Pope Francis, leader of the world’s 1.2 billion Catholics, ended a conference on sexual abuse on Sunday, calling for an “all-out battle” against a crime that should be “erased from the face of the earth.”
The December verdict followed a retrial. Three months earlier, the first trial for the same offenses had ended in a deadlocked jury that left some jurors in tears.
Pell’s lawyer Robert Richter, a theatrical 72-year-old well-known in Australia after taking on the defense in some of the country’s most high-profile criminal cases, had been confident since the pretrial hearings that this time he had a slam dunk defense.
Late in proceedings at the retrial, Richter introduced a new witness, a fellow criminal barrister and former altar server, who had a possible alibi for Pell. The witness said he had served at a mass in late 1996 and afterwards he and his mother had chatted with Pell on the front steps of the cathedral, which the defense said meant he could not have been in the sacristy at the time of the alleged offenses.
But under cross-examination, the former altar server could not remember the exact date, and his recall of other details was vague and partly contradicted another defense witness.
Richter brought out Pell’s heavy ceremonial robes, trying to demonstrate they could hardly be maneuvered to expose himself to the boys as the prosecution had alleged.
He had his star witness, a priest who had helped Pell conduct services, demonstrate how elaborately and tightly knotted the robe was around the archbishop’s waist.
There was also debate over whether the wine that the boys were caught swigging in the sacristy by Pell immediately before four of the offenses took place was red, as the accuser said, or white, as the court heard was preferred by the dean of the cathedral at the time, as the defense tried to pick holes in the victim’s account.
For his closing argument, Richter rolled out a PowerPoint presentation with dozens of bullet points spelling out why, he said, it would have been almost impossible for the alleged events to have occurred.
He reminded the jury of Pell’s strenuous denials.

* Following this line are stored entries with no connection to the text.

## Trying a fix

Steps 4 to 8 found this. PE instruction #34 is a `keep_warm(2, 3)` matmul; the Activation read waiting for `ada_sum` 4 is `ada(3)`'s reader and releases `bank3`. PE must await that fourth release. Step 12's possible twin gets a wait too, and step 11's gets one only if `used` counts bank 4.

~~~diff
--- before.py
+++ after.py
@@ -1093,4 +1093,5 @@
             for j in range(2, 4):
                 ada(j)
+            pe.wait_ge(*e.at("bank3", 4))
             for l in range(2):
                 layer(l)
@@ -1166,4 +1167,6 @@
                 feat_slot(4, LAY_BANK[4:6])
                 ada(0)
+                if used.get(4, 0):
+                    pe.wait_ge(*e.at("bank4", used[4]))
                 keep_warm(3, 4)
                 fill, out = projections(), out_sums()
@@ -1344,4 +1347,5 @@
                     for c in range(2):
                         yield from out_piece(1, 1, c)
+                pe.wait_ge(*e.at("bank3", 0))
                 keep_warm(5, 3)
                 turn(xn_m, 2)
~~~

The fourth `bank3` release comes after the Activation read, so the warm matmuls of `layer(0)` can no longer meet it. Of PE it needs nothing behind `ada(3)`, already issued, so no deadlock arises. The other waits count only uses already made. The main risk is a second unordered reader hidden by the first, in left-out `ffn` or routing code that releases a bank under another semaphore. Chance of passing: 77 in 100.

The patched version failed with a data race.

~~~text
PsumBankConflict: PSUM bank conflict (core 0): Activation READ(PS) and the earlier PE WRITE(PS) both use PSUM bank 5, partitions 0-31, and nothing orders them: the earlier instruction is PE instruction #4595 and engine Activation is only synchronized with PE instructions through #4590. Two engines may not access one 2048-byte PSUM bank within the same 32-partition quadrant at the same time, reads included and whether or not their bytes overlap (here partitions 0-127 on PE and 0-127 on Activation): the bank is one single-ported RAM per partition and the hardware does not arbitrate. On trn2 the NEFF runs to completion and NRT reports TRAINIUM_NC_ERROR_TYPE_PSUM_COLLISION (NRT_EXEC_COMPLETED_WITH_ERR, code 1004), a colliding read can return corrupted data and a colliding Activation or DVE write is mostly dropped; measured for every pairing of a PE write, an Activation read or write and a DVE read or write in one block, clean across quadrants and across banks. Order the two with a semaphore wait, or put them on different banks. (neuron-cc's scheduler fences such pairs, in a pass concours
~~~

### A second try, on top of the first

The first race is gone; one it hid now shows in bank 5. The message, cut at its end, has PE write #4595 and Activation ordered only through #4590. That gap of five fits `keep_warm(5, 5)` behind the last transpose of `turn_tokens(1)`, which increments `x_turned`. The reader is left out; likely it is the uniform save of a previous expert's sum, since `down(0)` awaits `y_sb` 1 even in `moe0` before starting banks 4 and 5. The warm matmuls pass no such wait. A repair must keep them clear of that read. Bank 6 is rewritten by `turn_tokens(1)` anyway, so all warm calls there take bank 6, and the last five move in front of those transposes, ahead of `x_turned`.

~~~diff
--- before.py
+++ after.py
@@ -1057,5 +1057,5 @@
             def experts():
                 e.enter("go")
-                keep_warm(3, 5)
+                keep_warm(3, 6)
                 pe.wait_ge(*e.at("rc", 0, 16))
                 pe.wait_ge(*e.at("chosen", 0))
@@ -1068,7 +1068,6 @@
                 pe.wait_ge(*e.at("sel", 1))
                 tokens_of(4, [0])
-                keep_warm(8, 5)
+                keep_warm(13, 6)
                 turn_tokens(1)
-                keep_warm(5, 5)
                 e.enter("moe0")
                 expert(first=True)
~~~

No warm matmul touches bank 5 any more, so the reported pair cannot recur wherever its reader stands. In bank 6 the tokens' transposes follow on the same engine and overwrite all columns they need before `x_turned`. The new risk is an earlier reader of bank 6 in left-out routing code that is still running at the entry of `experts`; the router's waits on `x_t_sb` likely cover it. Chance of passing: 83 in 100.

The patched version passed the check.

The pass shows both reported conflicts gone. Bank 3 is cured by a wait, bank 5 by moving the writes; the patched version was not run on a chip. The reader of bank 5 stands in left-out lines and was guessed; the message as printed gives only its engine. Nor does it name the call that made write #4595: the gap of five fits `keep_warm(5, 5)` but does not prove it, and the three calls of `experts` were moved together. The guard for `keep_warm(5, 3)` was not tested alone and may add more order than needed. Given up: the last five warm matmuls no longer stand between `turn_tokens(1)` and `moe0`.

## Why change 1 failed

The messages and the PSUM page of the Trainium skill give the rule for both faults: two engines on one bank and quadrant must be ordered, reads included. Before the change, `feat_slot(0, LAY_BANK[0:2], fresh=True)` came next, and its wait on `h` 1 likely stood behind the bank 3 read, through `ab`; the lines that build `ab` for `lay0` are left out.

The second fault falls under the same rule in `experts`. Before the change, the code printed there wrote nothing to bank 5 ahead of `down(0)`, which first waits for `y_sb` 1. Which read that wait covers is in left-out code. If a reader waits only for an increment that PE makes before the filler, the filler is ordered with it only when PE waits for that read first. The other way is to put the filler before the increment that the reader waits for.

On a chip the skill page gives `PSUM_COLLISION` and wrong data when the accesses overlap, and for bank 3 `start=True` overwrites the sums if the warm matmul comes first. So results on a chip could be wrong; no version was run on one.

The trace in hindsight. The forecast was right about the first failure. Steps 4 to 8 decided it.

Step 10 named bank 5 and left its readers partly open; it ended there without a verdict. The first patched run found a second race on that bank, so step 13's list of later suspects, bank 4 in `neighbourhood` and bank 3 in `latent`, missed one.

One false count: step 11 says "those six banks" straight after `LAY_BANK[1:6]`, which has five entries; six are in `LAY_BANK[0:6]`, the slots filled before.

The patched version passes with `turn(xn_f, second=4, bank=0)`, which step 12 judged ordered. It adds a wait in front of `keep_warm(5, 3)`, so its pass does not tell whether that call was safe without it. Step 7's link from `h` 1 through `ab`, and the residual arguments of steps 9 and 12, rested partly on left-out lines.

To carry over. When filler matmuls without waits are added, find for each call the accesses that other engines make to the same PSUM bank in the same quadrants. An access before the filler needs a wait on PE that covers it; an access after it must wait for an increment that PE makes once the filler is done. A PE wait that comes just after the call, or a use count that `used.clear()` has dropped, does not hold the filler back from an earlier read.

“What a load of absolute disgraceful rubbish. Completely false. Madness,” the jury heard Pell tell police in a recording of an interview in a hotel room near Rome airport in 2016 played earlier in the trial.

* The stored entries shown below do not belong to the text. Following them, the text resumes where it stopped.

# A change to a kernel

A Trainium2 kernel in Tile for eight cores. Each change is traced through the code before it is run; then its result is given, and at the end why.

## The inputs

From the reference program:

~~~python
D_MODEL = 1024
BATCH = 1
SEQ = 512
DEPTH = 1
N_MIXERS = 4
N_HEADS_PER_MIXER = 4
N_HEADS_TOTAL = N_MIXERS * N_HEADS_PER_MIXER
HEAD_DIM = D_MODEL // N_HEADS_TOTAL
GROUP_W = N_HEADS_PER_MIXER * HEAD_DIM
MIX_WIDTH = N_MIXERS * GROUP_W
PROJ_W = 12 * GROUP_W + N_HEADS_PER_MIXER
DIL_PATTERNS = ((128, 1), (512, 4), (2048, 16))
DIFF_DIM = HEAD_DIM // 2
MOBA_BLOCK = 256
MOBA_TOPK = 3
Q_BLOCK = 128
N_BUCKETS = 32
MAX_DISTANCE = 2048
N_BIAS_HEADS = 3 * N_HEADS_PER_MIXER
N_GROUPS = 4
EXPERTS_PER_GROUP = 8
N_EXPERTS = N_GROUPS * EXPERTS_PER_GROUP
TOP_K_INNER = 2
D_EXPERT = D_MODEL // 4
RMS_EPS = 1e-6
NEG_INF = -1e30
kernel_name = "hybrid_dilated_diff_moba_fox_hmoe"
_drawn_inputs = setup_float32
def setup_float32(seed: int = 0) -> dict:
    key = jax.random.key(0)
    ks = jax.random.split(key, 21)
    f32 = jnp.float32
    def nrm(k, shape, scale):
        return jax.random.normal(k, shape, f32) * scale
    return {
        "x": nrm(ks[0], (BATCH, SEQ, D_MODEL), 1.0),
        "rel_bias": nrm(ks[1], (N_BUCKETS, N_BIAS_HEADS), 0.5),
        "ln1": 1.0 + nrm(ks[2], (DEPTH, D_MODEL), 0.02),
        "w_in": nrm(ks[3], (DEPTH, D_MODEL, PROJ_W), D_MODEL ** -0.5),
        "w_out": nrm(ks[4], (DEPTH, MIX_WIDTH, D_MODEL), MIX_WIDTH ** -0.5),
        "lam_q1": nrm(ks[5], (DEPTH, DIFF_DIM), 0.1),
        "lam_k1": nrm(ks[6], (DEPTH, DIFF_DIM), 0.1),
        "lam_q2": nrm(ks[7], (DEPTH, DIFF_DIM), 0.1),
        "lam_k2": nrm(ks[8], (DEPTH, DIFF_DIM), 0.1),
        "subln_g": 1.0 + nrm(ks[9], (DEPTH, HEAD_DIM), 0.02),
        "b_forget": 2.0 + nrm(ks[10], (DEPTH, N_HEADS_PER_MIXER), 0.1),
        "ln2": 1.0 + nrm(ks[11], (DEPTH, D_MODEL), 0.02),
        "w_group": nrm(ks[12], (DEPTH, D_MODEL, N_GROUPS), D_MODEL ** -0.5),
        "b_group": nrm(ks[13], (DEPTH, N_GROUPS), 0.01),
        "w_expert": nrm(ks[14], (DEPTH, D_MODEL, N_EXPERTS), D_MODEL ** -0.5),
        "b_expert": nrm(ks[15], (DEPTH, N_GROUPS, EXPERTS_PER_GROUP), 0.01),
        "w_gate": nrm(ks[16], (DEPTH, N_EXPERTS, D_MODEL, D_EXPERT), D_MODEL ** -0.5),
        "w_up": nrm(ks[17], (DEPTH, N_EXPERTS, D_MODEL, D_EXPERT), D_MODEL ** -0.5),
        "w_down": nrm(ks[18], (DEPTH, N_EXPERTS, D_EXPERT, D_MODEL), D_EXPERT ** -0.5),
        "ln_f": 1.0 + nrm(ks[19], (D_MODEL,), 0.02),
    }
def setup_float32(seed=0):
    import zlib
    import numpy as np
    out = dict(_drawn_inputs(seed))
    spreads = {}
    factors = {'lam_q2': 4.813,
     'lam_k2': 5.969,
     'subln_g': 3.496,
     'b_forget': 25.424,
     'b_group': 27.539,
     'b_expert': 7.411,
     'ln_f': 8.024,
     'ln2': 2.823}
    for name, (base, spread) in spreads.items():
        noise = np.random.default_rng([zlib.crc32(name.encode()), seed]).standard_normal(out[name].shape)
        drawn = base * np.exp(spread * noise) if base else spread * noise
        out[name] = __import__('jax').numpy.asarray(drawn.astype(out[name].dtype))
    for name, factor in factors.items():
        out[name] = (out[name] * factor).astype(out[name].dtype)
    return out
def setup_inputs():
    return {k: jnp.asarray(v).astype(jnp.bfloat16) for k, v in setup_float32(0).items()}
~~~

“You could scarcely imagine a place that was more unlikely for committing paedophilia crimes than the sacristy of the Cathedral after mass,” Pell, who did not testify at either trial, said in the recording.

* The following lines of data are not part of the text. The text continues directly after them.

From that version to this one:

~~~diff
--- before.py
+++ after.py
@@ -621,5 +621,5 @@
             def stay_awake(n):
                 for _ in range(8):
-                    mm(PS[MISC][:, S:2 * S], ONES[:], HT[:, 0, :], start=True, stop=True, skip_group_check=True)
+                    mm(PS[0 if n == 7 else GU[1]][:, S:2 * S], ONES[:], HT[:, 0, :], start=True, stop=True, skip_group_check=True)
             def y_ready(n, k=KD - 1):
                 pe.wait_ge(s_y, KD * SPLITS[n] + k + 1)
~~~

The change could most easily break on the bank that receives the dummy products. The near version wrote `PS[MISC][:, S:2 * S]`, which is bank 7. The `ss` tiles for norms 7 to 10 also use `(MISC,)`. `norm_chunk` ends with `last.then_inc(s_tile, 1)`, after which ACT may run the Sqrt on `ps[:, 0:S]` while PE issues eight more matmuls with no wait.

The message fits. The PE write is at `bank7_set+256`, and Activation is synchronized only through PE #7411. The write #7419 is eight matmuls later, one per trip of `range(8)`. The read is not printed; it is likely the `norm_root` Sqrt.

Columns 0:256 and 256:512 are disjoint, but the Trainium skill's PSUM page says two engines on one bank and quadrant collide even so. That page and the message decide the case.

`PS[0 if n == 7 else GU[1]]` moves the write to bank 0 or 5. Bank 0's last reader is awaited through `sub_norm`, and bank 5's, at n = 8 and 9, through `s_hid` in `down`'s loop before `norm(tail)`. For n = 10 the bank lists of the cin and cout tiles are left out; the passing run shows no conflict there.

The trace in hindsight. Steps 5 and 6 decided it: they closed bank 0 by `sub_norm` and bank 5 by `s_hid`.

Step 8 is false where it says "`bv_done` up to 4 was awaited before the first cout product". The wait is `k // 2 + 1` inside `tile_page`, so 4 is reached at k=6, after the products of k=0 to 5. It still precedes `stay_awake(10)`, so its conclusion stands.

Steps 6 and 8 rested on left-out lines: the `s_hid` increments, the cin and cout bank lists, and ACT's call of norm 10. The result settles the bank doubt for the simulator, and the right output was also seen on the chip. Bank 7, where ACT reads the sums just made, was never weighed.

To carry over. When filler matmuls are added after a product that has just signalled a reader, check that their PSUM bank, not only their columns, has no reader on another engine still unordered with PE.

The jury was unswayed, returning a verdict of guilty on all five charges after hearing a prosecution case based entirely on the evidence given by Pell’s surviving accuser.
That testimony was the crux of both trials.
Reporters, Pell’s supporters and abuse survivors who had filled the small court for most of the trial did not see or hear the complainant’s two-and-a-half days of testimony and cross-examination by Richter, which was conducted by video link for the jury behind closed doors. It was later outlined to the court in comments by the prosecutor.
In his closing argument to the jury, prosecutor Mark Gibson, in a quiet voice, called the accuser’s evidence “powerful and persuasive.”
“He was not a person indulging in fantasy or imagining things to the point where he now believed his own imaginative mind, but was simply telling it as it was and is,” Gibson told the court.
Pell had appeared relaxed through most of his trial. Every day he sat in the dock, usually wearing a white shirt with a clerical collar, black pants and a beige jacket, writing on a large notepad and taking occasional sips of water. During breaks in proceedings he would chat with supporters.
But in the nine months since pretrial hearings began, Pell’s health had clearly deteriorated.
Judge Peter Kidd extended bail after Pell was convicted so he could have double knee surgery in Sydney on Dec. 14, which had been postponed after the first trial.
Pell’s lawyers will now be counting on an appeal filed last week to keep him out of jail.